Rep. Jason Kropf, a Democrat from Bend and chair of the House Judiciary Committee, is a chief sponsor of HB 4145. The bill outlines how Measure 114, Oregon’s controversial gun control measure passed in 2022 and stalled in court, would be implemented.
During the committee session, Rep. Thủy Trần, a Democrat from Portland, voted “no” on a key amendment. Legislative video shows Kropf audibly inhaling and then abruptly pausing the meeting before all members had finished voting.

Without Trần’s support, the amendment would not have advanced.
So the meeting stopped.
According to a complaint later filed with the Legislative Equity Office by gun rights advocate Derek LeBlanc, Kropf and Trần stepped outside the room. The complaint alleges Trần was left visibly shaken and in tears after the interaction. It also claims Kropf threatened her and refused to accept her initial “no.”
Kropf has denied wrongdoing and said he holds deep respect for Trần, declining to comment further because of the open complaint.
Of course.
A clock in the committee room shows roughly 20 minutes passed before the meeting resumed.
Then came the re-vote.
Trần appeared confused, asking, “Didn’t we just vote on it already?”
Kropf replied that he had asked for a recall of the vote.
Again.
After several pauses and visible hesitation, Trần switched her vote to “yes.” She later voted “yes” on the overall bill.
The amendment passed.
Funny how that works.
Republican Rep. Alek Skarlatos addressed the situation on the House floor without naming names, but the target seemed obvious.
“We’ve almost gotten physical on a few occasions,” Skarlatos said of heated debates among Republicans. “But one of the things we would never do is pull a member out of a committee or off the floor and ask them to change their vote.”
He called such behavior inappropriate and warned that it goes against our principles as a republic.
Those are strong words in a building where strong words are often carefully avoided.

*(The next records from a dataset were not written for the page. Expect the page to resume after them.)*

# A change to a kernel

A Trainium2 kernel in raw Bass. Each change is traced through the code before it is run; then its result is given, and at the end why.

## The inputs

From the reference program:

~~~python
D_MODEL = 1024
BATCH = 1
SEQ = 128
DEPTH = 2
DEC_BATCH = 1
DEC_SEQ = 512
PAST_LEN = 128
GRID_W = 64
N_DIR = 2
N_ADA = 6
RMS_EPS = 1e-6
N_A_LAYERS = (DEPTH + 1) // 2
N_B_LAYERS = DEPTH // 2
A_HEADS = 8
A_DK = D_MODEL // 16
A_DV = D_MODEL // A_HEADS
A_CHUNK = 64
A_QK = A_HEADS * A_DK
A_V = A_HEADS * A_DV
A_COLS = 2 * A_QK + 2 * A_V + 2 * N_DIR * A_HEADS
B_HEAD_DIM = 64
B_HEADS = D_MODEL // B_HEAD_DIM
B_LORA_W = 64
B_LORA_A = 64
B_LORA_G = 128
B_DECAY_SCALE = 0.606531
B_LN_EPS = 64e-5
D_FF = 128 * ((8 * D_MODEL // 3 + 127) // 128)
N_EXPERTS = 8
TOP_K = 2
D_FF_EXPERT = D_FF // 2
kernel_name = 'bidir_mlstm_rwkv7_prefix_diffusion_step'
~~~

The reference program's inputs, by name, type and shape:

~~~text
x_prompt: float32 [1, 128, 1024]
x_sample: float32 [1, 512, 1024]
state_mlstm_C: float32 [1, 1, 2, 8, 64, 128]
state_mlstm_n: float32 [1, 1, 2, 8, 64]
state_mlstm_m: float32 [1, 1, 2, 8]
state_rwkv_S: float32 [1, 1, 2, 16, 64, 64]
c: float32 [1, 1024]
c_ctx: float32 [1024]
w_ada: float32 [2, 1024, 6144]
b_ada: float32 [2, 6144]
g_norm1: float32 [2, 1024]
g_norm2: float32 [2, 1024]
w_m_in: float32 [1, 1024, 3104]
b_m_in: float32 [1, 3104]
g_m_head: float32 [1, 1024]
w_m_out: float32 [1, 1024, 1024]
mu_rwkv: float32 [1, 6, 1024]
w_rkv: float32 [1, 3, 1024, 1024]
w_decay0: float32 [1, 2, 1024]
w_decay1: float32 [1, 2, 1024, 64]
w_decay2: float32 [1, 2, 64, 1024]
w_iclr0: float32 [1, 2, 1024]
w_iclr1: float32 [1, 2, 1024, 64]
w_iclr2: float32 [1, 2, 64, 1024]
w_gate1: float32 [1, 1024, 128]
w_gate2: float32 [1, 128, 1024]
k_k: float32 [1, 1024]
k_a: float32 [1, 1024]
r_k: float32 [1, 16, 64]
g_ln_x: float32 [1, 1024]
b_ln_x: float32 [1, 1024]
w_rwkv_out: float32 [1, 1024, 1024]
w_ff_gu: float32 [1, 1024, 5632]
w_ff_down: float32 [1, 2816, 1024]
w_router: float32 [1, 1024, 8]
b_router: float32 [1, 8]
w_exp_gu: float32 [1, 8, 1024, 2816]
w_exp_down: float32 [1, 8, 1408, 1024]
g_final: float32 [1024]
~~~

It is worth noting that both Kropf and Trần sit on the House Conduct Committee, the very body that would review complaints like this. Kropf would need to recuse himself. Trần is also a member.

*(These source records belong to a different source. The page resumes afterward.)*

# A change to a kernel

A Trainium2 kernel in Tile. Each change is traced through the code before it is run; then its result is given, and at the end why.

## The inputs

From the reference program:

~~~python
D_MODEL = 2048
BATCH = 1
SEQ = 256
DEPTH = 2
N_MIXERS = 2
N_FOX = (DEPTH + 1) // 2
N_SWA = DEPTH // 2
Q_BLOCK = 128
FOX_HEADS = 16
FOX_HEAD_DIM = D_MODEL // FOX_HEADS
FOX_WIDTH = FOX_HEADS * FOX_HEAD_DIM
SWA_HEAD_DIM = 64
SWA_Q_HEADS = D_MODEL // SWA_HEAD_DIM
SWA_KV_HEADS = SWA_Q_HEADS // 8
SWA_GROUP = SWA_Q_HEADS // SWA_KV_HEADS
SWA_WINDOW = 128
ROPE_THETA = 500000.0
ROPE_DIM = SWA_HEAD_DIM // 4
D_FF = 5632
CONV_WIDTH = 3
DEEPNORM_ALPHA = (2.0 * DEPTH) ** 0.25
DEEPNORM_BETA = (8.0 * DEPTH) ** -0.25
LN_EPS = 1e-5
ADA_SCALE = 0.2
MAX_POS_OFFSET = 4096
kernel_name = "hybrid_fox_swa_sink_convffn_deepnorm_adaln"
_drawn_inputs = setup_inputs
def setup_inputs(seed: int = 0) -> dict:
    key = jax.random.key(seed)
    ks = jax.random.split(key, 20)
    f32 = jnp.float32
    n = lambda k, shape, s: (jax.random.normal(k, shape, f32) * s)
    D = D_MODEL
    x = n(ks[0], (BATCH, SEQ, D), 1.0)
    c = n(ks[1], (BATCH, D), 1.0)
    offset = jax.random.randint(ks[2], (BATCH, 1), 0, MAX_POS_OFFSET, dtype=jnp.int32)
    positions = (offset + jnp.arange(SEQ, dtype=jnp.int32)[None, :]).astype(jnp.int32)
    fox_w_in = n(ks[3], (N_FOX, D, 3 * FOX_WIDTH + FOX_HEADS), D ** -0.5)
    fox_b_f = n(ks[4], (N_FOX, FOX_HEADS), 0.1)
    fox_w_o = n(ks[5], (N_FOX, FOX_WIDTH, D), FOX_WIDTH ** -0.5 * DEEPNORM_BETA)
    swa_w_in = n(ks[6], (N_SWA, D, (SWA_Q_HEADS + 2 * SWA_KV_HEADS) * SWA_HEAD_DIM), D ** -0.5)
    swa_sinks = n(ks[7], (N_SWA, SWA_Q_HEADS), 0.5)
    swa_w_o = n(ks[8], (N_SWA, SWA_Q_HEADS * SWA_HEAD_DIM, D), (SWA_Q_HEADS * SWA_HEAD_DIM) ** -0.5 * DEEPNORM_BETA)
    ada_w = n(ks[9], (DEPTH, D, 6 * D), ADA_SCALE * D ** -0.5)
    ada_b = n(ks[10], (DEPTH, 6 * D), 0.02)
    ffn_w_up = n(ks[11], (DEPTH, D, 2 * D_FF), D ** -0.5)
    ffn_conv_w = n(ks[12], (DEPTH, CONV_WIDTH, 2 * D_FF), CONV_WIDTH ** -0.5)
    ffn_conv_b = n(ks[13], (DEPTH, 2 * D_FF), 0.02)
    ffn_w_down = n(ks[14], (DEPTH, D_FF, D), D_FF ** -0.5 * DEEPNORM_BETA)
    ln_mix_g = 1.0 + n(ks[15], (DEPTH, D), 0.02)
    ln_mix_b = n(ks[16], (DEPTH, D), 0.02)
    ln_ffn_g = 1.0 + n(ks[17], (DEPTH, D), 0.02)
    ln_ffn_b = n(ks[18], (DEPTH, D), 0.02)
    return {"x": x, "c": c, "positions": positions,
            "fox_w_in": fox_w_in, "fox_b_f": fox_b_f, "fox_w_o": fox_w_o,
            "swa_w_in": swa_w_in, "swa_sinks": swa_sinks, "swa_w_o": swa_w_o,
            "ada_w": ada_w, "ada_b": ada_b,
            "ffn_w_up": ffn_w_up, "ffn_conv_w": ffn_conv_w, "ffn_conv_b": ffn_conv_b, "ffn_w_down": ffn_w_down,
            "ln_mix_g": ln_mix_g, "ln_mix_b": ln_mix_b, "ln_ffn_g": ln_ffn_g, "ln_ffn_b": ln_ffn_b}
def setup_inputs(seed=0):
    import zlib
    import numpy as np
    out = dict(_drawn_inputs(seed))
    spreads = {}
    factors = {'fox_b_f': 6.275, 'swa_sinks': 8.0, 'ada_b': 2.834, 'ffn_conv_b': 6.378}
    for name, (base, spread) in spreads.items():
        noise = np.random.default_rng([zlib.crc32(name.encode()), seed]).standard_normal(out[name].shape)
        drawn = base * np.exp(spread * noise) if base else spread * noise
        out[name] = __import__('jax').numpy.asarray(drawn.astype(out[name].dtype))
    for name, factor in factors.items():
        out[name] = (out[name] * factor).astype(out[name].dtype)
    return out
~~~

No conflicts there, right?
Critics say this episode fits a broader pattern of high pressure political maneuvering in Salem. Last year, a Democrat senator resigned as committee co-chair after being accused of aggressively confronting a Republican colleague during a tense meeting.
Now we have a gun bill amendment that appeared to fail until a closed door conversation and a re-vote produced a different result.
Sure, legislative recalls happen. Yes, emotions run high. But when a “no” becomes a “yes” after a private exchange and a 20 minute pause, people are going to ask questions.
And when the result conveniently benefits the committee chair’s own legislation, that only raises more eyebrows.
Maybe everything here was perfectly above board. Maybe it was just tense politics. Maybe it was a misunderstanding blown out of proportion.
Or maybe voters just witnessed exactly why so many people have lost trust in the system.
When lawmakers appear to pressure colleagues behind closed doors, when votes are paused midstream, when dissent disappears after a private conversation, that is not a good look in any republic.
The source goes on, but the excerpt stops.